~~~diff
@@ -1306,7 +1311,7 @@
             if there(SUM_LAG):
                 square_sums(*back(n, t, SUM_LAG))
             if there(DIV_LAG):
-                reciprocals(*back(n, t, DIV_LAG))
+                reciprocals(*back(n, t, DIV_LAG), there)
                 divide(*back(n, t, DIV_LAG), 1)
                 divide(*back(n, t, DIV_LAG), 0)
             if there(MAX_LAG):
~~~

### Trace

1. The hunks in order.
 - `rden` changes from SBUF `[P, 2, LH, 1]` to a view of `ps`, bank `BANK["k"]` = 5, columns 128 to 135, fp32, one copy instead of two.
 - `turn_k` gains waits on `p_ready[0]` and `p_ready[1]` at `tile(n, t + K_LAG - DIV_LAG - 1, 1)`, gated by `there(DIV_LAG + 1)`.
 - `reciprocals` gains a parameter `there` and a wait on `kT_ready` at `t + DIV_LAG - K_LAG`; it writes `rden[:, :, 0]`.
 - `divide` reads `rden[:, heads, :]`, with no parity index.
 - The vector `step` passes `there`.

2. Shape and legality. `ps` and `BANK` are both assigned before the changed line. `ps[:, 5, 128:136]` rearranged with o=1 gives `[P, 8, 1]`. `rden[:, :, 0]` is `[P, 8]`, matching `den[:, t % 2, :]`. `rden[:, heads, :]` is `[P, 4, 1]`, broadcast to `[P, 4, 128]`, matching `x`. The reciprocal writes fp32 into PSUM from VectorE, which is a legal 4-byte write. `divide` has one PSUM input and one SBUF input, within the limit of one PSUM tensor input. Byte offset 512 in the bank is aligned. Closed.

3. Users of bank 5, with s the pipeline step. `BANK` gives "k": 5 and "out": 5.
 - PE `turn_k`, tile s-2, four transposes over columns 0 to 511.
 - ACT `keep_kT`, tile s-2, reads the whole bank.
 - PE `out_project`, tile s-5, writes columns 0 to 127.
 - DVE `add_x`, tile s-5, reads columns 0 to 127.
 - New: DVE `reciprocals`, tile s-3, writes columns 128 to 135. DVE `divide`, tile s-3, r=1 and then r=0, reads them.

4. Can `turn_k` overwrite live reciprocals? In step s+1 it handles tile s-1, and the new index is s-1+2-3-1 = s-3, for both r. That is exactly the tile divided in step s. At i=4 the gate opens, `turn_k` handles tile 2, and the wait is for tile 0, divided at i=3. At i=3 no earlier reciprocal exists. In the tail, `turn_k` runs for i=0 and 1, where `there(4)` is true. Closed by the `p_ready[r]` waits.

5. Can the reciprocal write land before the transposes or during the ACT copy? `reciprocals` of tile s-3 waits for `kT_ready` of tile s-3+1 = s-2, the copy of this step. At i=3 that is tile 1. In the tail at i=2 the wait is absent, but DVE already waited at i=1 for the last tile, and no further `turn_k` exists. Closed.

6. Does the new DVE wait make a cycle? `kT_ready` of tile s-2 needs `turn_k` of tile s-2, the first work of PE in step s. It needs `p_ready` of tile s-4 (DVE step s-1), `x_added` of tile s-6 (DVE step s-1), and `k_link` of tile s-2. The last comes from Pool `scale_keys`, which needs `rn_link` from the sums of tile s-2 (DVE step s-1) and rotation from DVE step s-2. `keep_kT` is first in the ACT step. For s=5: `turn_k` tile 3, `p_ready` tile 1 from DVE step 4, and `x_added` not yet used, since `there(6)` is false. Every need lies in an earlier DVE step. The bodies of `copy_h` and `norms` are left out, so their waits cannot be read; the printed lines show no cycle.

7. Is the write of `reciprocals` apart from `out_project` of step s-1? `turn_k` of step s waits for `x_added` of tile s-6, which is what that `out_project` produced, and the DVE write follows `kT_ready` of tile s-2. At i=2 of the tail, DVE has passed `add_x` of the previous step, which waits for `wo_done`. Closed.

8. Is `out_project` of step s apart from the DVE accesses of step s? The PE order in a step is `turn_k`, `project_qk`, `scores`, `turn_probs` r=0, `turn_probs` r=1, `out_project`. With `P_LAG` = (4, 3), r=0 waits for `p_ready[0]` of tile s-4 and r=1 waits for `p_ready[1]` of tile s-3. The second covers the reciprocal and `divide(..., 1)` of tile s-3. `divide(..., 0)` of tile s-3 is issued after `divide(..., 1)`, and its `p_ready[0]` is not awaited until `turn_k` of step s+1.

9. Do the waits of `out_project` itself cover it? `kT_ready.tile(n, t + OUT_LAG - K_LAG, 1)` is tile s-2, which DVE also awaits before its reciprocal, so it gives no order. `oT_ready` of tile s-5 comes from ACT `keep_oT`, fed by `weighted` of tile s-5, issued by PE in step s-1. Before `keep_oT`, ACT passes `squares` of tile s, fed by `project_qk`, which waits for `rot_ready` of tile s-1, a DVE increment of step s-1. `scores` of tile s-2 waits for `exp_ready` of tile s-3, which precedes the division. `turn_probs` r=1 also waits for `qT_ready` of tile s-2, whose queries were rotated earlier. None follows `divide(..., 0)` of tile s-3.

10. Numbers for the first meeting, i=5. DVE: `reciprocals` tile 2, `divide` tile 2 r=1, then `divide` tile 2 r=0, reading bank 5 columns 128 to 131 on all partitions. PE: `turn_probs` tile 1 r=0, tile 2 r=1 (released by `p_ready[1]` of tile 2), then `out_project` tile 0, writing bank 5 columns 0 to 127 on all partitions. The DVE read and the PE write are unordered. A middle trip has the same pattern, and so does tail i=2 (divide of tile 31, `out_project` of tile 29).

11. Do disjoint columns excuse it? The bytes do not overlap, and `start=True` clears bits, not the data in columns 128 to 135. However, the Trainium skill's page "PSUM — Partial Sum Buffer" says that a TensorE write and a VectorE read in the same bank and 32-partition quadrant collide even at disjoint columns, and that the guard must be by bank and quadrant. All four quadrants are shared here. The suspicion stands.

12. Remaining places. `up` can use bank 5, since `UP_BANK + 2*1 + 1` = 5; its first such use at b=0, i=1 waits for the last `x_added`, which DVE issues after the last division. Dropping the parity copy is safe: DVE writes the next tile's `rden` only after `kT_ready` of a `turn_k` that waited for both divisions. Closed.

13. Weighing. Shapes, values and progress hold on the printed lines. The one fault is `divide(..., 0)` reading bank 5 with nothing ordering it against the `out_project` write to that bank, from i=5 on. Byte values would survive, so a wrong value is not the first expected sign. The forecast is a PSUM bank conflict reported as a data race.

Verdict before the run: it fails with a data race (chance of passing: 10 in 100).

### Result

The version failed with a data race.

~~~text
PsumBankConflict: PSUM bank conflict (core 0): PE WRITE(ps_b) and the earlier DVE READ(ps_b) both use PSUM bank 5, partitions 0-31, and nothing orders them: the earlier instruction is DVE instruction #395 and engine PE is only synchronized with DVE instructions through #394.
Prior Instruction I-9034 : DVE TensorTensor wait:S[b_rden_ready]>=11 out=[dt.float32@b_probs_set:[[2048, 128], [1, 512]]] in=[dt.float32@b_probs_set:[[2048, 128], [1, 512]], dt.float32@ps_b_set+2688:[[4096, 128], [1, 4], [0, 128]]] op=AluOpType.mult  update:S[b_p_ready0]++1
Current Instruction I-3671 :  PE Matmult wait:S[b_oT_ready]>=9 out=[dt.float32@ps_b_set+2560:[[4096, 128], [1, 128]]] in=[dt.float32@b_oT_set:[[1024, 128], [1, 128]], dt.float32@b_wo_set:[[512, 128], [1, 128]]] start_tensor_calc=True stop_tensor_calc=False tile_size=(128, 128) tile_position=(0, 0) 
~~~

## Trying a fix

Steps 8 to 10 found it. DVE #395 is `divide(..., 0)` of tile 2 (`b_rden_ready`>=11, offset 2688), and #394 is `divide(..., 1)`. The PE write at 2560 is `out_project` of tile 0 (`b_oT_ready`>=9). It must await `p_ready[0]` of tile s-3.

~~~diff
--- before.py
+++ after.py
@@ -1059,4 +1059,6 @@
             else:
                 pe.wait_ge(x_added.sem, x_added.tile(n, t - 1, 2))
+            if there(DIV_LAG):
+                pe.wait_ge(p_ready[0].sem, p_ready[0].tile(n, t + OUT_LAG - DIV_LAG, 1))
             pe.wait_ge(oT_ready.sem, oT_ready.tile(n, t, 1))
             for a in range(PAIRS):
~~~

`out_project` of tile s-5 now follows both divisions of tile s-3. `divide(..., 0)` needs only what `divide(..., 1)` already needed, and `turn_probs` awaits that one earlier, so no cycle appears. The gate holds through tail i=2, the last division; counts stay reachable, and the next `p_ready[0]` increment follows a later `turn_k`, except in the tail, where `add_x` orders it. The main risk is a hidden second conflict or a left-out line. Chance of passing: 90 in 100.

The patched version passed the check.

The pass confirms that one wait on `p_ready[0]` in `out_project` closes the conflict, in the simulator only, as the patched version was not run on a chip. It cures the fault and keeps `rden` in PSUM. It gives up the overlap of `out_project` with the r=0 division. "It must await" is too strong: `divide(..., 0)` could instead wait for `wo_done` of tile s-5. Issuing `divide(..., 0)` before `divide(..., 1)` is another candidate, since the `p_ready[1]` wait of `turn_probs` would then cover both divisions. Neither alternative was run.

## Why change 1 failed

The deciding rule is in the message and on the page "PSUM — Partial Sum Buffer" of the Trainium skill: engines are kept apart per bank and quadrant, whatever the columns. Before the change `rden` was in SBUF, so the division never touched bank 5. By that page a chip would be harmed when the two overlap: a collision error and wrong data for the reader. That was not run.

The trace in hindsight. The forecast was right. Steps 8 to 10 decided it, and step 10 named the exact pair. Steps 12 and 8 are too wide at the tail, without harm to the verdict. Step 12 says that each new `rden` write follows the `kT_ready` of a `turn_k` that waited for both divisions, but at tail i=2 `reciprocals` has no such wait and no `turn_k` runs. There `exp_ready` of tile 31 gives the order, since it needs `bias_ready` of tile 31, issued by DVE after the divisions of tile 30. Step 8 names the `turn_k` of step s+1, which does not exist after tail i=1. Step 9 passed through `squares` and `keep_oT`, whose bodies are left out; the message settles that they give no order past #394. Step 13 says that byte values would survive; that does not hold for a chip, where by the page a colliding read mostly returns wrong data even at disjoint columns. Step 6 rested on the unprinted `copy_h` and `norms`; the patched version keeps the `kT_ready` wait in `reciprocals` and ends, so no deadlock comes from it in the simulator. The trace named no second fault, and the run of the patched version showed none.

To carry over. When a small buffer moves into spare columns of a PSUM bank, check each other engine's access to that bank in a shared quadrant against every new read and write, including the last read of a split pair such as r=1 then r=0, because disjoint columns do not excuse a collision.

# # # #

REQUIRED ACTION » Beginning with the top line of the data above, output every line exactly until the one that contains "gains waits on", and include that one too.

ANSWER TO THIS TASK »
~~~diff
@@ -1306,7 +1311,7 @@
             if there(SUM_LAG):
                 square_sums(*back(n, t, SUM_LAG))
             if there(DIV_LAG):
-                reciprocals(*back(n, t, DIV_LAG))
+                reciprocals(*back(n, t, DIV_LAG), there)
                 divide(*back(n, t, DIV_LAG), 1)
                 divide(*back(n, t, DIV_LAG), 0)
             if there(MAX_LAG):
~~~

### Trace

1. The hunks in order.
 - `rden` changes from SBUF `[P, 2, LH, 1]` to a view of `ps`, bank `BANK["k"]` = 5, columns 128 to 135, fp32, one copy instead of two.
 - `turn_k` gains waits on `p_ready[0]` and `p_ready[1]` at `tile(n, t + K_LAG - DIV_LAG - 1, 1)`, gated by `there(DIV_LAG + 1)`.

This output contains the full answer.